Helicopters, operas & the cosmic spirit

A composition that took modern techniques to new heights, Stockhausen’s Helikopter-Streichquartett is one of his best-known works and one which exhibits Stockhausen’s spatialisation techniques working to their fullest potential. The piece features 4 violinists, 4 helicopters with pilots as well as audio and visual equipment.

Whilst he will be forever considered a maverick in his art, there are many who question his exploratory approach to new ideas. This is largely due to the way he came across as elitist with his esotericism and disregard for traditional form, holding a deep desire for the required alteration and progression of music’s place in history.

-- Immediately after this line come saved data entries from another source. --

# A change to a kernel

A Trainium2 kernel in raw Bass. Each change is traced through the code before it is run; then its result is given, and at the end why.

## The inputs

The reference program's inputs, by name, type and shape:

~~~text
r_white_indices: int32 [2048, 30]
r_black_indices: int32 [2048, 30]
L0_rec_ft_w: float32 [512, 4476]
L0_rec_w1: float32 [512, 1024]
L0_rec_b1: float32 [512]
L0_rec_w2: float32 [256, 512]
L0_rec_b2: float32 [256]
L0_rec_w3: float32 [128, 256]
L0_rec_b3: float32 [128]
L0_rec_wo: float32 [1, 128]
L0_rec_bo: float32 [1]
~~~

Then there is the part where he dreamt of coming from planet Sirius, where “everything is music, or the art of co-ordination and harmony of vibrations. . . . The art is very highly developed there, and every composition on Sirius is related to the rhythms of nature . . . the seasons, the rhythms of the stars.”

This esotericism was turned into a piece titled Sirius, which was an 8-channel composition for electronics, trumpet, soprano, bass clarinet and bass.

This composition sent Stockhausen running in the direction of music-theatre.

His next step after these new found cosmic revelations was to start on what would turn out to be a 29 hour, 7 cycle opera called Licht, which he described as an ‘eternal spirit’.

Legacy

The Beatles, David Bowie, Frank Zappa, The Grateful Dead, Björk and Kraftwerk are just a few of the biggest names in music’s history who site Karlheinz Stockhausen as an influence. The BBC has awarded him the title of Papa Techno due to his transformative and exploratory approach to composing with electronics.

See Stockhausen featured in this close-up of The Beatles album artwork for Sgt. Peppers Lonely Hearts Club Band in the top row fifth from the left. 

Stockhausen’s approach to composition is closely aligned to the way an engineer approaches a mix: alongside raw musical materials, elements of space, dynamic and timbre play pivotal roles. Unlike the digitally controlled electronics that we take for granted in contemporary workflows, Stockhausen’s ‘mixing’ was analog and had to be controlled and manipulated in physical space, in real-time and was subject to chance. In this respect, perhaps it was his daring approach and commitment that made him an inspiration to such a broad spectrum of musicians.